In 2018, ex Secretary of State for Environment, Food & Rural Affairs, Michael Gove, proposed enforced measurement and mandatory targets to reduce food waste. Now, almost five years later, the government has announced it has ‘no plans’ to implement this.

The UK already faces a challenge to meet Sustainable Development Goal 12.3 to halve food waste by 2030, but now how is this possible when companies aren’t required to measure food waste?

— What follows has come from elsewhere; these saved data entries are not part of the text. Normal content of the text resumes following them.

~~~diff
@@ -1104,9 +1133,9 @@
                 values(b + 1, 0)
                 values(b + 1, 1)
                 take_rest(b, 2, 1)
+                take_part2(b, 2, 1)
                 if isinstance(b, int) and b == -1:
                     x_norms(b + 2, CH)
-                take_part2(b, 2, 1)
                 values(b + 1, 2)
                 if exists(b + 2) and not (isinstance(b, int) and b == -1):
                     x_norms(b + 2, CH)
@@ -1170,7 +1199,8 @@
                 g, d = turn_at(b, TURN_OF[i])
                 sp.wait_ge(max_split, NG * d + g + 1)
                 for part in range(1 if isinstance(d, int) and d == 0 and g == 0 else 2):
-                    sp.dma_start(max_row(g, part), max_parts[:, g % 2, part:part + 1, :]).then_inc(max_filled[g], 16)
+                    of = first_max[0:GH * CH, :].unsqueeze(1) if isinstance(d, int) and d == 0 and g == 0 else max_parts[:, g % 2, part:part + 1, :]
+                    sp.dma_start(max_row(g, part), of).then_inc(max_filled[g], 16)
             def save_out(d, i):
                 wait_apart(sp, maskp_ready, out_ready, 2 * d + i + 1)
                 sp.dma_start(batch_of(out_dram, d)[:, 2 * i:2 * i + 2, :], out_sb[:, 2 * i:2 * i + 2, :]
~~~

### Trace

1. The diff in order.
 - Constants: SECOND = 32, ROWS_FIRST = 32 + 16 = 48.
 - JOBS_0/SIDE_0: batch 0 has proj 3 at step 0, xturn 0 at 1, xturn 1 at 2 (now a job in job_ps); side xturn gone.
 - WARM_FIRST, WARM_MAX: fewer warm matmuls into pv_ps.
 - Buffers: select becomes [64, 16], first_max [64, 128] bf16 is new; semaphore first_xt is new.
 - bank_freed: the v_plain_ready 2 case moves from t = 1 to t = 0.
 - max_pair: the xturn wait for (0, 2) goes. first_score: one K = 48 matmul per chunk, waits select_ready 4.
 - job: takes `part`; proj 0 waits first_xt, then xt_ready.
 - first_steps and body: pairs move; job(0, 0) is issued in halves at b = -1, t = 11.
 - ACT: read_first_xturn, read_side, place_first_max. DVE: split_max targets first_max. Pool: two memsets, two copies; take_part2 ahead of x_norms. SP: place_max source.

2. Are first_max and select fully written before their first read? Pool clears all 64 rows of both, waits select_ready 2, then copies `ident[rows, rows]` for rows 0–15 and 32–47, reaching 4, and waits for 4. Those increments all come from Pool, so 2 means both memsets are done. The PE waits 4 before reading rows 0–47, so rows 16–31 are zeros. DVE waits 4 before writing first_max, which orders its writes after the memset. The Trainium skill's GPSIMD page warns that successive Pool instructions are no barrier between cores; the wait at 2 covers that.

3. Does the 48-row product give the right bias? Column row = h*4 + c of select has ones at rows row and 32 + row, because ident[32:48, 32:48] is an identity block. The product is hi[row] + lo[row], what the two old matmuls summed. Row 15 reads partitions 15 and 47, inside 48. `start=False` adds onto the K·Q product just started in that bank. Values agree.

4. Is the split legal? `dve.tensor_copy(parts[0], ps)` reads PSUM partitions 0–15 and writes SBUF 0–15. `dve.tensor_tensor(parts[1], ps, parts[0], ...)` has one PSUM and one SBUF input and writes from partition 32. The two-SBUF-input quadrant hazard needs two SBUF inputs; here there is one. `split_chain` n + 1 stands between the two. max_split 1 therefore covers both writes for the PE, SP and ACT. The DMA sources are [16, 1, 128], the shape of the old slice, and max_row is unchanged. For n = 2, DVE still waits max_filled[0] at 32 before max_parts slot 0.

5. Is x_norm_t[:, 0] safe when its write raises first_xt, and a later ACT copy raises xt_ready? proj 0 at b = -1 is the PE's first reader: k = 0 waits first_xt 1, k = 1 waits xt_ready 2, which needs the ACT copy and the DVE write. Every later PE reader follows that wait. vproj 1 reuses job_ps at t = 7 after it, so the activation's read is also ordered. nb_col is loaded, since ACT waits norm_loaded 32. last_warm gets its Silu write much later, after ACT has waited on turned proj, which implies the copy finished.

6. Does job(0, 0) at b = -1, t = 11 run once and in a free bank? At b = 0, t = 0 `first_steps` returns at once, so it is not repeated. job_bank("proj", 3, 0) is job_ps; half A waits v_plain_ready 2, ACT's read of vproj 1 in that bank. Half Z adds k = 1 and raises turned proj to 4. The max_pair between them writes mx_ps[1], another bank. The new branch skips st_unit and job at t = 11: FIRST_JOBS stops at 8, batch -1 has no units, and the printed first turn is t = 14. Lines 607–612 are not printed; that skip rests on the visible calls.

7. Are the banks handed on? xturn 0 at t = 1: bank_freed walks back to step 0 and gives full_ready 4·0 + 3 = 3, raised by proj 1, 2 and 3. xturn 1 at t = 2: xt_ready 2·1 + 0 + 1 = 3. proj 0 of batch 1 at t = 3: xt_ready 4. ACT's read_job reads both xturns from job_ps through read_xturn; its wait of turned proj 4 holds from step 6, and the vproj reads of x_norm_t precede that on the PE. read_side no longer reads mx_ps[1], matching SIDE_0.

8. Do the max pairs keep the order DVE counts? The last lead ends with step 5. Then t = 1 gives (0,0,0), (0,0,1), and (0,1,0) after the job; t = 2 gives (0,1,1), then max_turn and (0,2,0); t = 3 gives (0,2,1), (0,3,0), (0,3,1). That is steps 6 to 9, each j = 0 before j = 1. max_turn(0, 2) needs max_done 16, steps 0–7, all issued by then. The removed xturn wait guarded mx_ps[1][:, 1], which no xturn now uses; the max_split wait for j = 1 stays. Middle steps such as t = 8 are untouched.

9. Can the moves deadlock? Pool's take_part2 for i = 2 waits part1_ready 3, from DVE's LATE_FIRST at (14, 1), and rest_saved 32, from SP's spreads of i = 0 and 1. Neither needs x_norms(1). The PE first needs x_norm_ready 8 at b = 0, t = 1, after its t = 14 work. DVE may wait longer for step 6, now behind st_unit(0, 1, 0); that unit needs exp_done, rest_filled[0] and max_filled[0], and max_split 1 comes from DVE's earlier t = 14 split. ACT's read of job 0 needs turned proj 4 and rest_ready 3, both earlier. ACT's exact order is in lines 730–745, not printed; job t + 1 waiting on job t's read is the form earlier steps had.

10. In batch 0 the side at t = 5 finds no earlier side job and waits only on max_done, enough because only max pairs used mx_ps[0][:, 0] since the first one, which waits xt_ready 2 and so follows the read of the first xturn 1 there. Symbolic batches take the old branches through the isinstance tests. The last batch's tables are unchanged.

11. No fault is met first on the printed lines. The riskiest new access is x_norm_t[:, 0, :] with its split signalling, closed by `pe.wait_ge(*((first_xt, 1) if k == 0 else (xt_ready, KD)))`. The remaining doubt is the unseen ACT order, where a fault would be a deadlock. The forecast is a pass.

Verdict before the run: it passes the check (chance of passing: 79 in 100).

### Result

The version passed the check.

How much food does the UK waste?

The UK ranks disappointingly low for food sustainability, considering its status as a global power – coming in 20th out of 78 countries on the Food Sustainability Index – and an estimated 9.5 million tonnes, equivalent to £14 billion worth of food, is wasted each year..

However, there is a huge gap of recorded and accurate data of food waste – in fact, the last time food waste was accurately reported was in 2011, so it is hard to set achievable goals to reduce it.

Would Gove’s original plans have been beneficial?

Simply counting and reporting food waste is no sustainability intervention, but Europe has been showing the rest of the world how it’s done. In July 2023, The European Commission proposed legally binding targets, including a 30% food waste reduction for households, restaurants and retail. Under the plans, EU members will be legally obliged to reduce food waste in stores, restaurants and households by 30% by the end of 2030.

This is the kind of approach that the UK needs to follow suit and adopt, but it seems that we will not be able to match anything similar to these goals, now that Michael Gove’s plans have been scrapped.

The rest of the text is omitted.